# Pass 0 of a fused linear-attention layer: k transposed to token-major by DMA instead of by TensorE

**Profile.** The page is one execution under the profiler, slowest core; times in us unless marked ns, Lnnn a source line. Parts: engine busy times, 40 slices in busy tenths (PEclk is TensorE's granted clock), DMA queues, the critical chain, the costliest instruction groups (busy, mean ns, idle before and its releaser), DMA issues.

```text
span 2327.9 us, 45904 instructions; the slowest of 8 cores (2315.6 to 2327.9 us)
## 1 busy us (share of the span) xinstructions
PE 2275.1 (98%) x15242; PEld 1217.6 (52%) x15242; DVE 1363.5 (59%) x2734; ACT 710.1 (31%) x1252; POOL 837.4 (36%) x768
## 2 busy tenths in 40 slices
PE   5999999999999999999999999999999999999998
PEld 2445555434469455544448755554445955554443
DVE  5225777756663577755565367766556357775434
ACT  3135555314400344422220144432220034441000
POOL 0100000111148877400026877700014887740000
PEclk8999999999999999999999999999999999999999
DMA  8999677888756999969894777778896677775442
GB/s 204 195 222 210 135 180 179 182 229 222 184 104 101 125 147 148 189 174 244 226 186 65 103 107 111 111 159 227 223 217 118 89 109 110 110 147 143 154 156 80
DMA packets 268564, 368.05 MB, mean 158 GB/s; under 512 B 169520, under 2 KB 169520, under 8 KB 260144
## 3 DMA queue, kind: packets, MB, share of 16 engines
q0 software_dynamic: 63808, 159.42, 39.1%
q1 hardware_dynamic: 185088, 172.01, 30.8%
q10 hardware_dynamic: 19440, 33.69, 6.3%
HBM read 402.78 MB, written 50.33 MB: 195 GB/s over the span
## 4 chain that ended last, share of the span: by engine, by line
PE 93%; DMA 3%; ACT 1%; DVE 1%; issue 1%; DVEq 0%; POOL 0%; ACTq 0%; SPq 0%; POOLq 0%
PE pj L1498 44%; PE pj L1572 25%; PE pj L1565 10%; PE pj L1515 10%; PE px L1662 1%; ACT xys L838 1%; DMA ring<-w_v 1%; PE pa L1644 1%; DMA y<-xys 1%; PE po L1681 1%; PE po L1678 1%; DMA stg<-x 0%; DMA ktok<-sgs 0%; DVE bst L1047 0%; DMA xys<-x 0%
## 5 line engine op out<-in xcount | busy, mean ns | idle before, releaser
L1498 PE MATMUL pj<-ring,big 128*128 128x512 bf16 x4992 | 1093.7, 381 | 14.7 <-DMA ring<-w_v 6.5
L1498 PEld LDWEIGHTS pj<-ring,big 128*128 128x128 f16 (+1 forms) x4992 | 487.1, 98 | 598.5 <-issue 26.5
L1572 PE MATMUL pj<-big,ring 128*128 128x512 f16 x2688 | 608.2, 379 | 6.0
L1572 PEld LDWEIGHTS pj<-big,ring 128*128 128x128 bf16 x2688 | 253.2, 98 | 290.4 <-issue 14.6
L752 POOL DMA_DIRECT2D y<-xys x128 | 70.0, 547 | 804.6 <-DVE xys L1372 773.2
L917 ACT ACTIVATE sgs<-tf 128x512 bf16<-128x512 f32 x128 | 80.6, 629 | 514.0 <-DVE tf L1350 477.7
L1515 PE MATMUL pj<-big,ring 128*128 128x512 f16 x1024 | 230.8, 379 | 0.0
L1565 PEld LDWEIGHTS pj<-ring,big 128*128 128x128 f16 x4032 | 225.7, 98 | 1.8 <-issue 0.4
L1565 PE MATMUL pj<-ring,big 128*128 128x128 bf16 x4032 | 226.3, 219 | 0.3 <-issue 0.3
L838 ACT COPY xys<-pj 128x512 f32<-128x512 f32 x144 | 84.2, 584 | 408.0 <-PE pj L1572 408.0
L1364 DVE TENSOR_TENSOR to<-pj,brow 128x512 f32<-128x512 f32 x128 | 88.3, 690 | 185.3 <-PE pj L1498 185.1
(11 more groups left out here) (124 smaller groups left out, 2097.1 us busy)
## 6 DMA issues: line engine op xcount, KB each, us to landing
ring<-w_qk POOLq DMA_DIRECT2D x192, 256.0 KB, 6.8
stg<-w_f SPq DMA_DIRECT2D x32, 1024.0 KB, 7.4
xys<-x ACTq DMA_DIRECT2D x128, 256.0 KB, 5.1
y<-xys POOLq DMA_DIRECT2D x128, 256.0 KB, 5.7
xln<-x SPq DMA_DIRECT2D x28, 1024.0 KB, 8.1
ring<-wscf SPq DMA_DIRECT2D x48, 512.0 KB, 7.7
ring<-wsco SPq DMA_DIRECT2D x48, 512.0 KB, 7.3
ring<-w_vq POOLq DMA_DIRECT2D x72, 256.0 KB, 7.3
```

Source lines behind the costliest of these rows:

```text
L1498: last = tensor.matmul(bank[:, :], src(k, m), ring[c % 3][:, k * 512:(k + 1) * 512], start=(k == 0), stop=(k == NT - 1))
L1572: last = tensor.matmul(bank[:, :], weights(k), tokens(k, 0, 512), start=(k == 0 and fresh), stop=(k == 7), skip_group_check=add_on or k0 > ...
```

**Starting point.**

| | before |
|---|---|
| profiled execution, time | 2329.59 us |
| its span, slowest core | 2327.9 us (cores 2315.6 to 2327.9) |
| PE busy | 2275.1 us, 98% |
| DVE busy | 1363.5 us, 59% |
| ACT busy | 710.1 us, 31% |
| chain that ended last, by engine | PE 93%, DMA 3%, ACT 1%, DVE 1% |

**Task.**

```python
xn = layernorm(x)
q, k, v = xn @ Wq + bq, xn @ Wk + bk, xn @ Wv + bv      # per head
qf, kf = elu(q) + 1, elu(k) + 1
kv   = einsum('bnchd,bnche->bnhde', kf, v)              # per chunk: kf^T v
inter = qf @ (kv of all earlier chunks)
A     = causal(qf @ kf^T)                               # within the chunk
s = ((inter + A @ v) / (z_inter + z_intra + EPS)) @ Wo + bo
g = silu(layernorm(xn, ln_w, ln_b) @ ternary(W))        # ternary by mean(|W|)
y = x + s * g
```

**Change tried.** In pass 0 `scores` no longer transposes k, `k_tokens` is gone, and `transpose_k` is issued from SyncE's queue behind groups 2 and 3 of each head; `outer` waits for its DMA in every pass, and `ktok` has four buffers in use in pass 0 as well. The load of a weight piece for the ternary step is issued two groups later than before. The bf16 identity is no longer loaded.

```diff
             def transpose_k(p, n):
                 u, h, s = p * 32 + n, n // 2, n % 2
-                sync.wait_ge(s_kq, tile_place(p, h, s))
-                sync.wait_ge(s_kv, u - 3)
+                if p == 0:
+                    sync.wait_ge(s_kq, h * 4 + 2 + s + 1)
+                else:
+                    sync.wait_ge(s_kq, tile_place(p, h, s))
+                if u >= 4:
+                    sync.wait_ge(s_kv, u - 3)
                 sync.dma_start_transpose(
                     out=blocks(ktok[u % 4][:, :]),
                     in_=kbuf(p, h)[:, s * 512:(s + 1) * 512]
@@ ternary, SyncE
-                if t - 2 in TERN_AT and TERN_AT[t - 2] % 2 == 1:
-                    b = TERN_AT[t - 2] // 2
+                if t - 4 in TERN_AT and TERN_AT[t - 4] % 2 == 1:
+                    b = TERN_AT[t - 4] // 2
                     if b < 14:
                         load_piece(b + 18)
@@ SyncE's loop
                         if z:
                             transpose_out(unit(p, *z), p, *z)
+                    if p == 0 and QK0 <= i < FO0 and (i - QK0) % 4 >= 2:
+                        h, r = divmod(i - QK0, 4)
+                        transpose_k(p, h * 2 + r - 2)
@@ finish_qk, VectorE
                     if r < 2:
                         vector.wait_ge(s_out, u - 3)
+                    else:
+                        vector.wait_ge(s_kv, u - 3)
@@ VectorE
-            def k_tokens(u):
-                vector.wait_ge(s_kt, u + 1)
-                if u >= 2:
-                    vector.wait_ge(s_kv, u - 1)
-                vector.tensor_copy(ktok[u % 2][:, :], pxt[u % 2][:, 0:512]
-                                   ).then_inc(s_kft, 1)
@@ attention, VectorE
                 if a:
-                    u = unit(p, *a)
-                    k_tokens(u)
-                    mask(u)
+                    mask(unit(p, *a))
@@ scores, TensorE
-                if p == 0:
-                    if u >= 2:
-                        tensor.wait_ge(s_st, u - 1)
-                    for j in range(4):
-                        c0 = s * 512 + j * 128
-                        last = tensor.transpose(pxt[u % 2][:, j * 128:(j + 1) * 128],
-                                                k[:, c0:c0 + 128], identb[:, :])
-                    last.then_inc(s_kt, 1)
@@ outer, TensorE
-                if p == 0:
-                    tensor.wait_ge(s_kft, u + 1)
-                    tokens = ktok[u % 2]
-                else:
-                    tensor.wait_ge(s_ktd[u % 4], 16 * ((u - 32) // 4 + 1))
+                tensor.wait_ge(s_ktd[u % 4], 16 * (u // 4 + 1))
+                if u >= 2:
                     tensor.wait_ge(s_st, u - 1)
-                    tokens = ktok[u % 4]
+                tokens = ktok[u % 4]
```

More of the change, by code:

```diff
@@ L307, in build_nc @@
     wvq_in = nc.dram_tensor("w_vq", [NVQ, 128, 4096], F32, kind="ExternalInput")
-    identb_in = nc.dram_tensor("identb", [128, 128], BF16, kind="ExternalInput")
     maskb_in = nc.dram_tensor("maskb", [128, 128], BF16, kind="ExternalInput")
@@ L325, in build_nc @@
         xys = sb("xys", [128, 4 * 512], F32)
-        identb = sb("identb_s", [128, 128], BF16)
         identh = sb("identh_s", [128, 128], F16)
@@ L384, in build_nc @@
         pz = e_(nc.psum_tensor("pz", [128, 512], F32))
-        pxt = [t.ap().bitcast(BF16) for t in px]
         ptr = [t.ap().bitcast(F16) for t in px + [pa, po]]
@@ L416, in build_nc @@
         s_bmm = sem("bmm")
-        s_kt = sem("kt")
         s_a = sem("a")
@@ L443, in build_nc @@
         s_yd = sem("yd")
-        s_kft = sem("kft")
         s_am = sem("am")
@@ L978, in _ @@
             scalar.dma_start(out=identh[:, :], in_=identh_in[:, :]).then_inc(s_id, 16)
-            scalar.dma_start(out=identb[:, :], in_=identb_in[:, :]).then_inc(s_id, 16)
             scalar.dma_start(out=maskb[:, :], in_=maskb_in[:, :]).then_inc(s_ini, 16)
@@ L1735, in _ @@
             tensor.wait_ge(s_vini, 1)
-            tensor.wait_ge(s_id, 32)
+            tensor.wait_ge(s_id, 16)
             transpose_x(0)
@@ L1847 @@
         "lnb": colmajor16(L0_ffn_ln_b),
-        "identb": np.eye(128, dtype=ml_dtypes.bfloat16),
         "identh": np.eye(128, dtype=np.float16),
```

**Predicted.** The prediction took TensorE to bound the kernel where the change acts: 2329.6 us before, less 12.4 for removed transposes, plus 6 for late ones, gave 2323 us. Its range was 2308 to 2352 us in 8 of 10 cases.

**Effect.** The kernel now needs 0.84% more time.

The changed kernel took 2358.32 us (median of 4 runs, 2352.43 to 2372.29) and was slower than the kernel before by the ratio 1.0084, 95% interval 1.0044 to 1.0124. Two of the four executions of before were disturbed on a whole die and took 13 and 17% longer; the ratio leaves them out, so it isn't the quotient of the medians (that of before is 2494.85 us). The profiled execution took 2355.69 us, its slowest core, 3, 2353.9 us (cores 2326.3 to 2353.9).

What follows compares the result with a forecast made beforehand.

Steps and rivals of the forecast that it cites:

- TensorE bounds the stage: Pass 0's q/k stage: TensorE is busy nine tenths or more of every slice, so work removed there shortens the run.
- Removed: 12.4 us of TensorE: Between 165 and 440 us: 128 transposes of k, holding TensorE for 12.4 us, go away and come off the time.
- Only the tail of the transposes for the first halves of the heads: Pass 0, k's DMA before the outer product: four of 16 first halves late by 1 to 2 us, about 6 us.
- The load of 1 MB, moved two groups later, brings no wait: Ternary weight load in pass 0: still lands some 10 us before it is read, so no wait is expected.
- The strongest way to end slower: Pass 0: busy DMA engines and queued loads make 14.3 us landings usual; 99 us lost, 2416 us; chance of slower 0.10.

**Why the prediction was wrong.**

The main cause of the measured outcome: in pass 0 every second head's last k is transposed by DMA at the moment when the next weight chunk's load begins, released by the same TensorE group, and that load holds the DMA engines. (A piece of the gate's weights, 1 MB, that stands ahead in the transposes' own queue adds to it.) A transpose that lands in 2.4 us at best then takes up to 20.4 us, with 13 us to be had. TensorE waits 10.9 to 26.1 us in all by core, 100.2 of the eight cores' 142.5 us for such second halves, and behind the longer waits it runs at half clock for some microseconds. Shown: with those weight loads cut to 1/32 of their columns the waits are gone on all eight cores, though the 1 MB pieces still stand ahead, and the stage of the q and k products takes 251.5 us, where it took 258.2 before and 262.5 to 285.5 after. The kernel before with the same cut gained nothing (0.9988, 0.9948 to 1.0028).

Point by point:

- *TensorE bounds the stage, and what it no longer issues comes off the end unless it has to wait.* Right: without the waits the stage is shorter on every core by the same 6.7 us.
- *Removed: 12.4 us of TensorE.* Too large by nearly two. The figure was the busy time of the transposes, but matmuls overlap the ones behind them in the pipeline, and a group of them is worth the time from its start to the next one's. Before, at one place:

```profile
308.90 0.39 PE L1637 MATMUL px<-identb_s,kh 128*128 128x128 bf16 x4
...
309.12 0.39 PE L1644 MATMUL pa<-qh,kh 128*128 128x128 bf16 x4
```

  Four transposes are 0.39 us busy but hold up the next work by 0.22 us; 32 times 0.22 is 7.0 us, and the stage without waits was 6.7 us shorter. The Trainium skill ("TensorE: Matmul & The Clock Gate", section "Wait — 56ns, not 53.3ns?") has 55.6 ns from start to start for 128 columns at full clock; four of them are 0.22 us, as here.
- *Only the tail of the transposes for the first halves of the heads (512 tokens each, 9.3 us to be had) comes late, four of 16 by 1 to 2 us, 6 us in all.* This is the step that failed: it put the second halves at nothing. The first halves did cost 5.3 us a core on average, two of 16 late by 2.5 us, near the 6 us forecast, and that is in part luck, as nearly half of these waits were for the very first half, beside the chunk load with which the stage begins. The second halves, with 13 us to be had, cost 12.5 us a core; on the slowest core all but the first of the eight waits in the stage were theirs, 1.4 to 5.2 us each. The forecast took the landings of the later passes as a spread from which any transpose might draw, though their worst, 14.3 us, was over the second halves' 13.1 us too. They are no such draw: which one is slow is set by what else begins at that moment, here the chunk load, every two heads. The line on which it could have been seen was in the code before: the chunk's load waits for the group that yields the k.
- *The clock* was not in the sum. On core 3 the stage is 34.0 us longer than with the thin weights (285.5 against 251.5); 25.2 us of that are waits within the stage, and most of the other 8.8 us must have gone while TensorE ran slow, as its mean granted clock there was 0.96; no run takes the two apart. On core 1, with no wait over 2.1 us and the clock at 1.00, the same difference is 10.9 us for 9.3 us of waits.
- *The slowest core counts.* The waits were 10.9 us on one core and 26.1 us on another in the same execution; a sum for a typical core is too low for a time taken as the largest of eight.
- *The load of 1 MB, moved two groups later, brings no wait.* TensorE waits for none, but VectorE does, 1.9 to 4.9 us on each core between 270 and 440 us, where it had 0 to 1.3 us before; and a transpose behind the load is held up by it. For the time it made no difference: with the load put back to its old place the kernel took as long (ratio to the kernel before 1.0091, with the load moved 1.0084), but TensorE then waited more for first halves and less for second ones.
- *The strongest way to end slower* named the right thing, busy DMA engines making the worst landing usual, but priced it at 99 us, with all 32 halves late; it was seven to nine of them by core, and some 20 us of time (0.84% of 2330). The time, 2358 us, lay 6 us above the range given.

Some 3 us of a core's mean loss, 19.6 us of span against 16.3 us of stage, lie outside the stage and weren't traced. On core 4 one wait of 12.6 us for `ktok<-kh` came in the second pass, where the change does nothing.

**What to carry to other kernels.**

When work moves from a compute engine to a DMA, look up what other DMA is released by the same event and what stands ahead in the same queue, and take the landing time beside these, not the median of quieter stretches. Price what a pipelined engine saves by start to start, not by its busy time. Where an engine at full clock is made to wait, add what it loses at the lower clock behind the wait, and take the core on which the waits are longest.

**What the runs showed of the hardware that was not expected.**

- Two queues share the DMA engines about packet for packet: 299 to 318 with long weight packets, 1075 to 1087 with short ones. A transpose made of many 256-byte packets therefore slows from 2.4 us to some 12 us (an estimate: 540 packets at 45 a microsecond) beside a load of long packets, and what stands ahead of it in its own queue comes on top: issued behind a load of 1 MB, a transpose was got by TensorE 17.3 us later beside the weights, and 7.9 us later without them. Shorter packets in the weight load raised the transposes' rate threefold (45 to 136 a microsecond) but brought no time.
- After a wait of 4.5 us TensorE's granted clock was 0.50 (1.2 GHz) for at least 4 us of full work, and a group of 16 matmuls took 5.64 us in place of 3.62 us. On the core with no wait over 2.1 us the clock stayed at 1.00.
━━━━
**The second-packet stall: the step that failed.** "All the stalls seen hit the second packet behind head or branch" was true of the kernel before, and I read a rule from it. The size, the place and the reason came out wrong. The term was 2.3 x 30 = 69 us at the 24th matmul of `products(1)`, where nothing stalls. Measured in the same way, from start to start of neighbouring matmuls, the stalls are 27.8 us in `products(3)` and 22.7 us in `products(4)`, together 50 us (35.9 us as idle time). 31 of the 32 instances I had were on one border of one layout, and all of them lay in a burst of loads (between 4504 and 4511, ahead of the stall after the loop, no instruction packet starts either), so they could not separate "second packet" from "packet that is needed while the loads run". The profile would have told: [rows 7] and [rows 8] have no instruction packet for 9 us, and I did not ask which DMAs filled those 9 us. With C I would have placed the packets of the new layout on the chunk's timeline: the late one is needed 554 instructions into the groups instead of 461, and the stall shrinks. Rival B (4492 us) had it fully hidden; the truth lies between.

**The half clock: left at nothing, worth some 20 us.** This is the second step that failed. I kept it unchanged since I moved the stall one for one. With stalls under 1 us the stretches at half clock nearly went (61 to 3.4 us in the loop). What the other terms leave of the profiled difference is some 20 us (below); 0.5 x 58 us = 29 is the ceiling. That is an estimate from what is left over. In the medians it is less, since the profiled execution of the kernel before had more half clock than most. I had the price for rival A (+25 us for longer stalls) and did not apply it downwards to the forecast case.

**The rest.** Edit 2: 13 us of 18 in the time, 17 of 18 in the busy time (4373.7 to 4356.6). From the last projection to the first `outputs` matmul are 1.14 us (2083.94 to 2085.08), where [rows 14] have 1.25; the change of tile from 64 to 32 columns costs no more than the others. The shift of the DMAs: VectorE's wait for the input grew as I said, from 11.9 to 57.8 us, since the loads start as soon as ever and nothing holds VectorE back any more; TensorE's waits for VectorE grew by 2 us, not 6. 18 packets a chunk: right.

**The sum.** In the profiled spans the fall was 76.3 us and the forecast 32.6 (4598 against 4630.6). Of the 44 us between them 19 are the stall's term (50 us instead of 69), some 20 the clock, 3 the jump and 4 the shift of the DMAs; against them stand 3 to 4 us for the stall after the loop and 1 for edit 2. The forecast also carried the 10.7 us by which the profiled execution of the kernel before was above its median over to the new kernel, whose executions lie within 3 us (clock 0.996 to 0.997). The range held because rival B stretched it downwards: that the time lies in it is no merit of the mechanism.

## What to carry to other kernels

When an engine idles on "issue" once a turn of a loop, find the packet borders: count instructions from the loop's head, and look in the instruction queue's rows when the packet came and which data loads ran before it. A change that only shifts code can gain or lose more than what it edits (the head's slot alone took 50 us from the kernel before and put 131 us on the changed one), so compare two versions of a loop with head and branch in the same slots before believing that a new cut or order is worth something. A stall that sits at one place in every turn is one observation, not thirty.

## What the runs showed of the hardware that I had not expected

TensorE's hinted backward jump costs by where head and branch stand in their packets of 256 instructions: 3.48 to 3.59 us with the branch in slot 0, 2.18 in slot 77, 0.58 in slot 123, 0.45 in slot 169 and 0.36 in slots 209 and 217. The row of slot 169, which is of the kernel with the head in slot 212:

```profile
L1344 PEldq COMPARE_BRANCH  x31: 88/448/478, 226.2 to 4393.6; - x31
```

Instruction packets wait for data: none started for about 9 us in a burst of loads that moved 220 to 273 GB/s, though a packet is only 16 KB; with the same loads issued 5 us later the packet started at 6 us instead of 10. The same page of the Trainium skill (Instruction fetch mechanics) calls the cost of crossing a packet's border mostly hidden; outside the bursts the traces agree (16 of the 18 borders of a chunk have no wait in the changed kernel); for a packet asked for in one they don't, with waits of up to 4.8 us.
━━━━
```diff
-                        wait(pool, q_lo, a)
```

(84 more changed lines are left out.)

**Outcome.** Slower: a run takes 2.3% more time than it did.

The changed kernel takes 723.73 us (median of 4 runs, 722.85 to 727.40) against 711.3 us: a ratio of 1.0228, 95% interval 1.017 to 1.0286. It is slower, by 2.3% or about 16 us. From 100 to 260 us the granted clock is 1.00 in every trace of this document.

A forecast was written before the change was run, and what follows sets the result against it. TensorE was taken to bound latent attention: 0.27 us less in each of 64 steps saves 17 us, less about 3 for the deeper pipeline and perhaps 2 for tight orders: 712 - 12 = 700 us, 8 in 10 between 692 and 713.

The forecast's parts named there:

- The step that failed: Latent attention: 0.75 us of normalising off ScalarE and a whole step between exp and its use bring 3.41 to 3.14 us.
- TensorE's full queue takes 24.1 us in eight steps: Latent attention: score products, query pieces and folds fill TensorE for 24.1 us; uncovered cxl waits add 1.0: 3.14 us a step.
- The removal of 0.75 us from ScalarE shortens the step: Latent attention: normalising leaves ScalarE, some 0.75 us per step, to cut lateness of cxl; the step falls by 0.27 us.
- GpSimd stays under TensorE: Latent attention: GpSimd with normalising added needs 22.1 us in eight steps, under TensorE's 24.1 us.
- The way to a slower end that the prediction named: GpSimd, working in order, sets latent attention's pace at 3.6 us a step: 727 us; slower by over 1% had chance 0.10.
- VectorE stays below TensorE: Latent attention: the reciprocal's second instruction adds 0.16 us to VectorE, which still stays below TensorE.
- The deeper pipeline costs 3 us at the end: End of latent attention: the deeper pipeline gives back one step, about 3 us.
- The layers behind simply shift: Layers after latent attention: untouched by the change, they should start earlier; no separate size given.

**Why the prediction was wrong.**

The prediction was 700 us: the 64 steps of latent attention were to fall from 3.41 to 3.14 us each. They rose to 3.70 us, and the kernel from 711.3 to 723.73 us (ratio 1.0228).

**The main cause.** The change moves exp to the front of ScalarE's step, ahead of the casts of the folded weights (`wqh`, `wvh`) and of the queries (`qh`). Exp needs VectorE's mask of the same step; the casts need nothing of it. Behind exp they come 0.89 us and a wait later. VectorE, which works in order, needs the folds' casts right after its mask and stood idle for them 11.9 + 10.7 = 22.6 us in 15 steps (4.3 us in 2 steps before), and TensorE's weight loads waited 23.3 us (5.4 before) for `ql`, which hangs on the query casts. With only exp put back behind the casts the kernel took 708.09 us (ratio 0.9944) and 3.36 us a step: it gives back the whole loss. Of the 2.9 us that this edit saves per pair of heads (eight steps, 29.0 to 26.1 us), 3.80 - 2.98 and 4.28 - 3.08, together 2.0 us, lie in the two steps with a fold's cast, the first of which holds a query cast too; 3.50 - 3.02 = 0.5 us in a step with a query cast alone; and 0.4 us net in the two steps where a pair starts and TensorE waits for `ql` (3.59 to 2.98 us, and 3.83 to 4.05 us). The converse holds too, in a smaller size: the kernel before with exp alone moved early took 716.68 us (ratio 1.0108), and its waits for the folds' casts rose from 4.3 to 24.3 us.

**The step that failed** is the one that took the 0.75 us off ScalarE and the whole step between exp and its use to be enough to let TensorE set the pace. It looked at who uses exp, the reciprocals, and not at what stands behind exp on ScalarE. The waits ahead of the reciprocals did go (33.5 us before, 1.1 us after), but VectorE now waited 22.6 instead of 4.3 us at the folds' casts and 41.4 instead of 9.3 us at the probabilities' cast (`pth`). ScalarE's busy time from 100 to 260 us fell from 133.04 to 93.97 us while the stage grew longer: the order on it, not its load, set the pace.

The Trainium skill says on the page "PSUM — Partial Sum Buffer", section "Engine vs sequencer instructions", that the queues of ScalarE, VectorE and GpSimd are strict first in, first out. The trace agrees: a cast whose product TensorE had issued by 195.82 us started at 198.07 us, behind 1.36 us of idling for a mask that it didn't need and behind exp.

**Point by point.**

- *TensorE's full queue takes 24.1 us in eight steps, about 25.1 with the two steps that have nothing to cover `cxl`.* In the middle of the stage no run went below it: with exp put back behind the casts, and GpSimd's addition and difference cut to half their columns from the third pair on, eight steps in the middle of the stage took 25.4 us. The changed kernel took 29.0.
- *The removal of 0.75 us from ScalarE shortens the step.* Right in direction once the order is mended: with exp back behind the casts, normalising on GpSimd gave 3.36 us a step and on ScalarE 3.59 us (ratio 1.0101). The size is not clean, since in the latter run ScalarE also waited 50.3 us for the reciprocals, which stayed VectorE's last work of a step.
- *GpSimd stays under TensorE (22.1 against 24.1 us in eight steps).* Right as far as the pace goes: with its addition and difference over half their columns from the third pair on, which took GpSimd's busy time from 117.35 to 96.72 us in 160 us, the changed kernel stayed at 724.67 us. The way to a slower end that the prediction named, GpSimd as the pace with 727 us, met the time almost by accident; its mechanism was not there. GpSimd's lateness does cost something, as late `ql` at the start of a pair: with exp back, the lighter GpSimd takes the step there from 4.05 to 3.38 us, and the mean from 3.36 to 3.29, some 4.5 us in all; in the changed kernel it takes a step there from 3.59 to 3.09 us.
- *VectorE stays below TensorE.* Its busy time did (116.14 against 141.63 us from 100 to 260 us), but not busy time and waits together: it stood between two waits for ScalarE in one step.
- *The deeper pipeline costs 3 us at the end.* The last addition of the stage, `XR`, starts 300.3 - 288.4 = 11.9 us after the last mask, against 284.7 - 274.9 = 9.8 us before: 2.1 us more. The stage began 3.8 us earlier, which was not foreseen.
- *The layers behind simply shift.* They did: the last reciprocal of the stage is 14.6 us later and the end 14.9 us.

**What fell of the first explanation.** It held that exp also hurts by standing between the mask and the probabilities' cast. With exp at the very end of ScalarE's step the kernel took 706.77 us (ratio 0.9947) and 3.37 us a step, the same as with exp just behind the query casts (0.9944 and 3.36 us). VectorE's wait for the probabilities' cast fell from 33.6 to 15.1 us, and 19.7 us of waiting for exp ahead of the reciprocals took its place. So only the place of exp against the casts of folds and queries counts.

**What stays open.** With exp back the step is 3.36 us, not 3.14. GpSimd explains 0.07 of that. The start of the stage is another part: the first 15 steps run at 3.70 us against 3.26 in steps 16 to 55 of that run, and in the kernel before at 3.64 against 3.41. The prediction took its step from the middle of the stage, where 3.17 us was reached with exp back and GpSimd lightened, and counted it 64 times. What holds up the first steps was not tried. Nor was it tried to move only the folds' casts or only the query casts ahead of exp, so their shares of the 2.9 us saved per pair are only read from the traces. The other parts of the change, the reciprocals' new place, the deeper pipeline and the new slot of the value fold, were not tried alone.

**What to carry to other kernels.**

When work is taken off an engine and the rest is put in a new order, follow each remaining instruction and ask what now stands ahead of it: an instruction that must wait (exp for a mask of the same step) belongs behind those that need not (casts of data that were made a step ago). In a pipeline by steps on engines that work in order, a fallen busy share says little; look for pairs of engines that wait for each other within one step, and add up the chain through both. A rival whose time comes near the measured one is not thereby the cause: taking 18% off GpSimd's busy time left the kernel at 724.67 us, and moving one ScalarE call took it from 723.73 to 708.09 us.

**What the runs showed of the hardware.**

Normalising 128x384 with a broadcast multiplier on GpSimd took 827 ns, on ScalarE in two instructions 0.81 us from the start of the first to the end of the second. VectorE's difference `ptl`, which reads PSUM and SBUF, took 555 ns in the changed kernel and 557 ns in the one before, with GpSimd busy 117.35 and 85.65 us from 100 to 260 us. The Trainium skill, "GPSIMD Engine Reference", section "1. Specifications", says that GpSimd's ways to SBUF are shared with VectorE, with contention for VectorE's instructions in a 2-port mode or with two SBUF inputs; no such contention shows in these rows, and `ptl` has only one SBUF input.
━━━━
Using the records above, set down exactly the lines from the one with "- *The deeper" through the one with "- *The layers", inclusive, and nothing more.

- *The deeper pipeline costs 3 us at the end.* The last addition of the stage, `XR`, starts 300.3 - 288.4 = 11.9 us after the last mask, against 284.7 - 274.9 = 9.8 us before: 2.1 us more. The stage began 3.8 us earlier, which was not foreseen.
- *The layers behind simply shift.* They did: the last reciprocal of the stage is 14.6 us later and the end 14.9 us.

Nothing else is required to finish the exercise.